Assignment:
Scan each line of the records for the word "inputs" and extract the ones that have it.

:::::

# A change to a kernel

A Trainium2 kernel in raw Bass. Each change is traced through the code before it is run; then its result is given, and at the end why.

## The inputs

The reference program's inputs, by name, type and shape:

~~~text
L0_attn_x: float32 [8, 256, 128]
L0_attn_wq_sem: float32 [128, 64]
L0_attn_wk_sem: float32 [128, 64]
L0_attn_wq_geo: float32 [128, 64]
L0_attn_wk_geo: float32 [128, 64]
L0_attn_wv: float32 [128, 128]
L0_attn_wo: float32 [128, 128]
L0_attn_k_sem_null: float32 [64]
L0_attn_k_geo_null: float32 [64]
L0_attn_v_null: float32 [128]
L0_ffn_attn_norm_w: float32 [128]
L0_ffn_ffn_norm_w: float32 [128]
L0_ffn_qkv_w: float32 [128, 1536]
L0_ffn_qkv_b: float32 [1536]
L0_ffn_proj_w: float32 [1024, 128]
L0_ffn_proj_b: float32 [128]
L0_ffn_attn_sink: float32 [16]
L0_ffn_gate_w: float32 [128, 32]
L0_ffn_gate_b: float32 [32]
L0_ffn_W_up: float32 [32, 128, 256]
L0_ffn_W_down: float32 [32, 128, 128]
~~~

:::::

Task answer:
## The inputs
The reference program's inputs, by name, type and shape:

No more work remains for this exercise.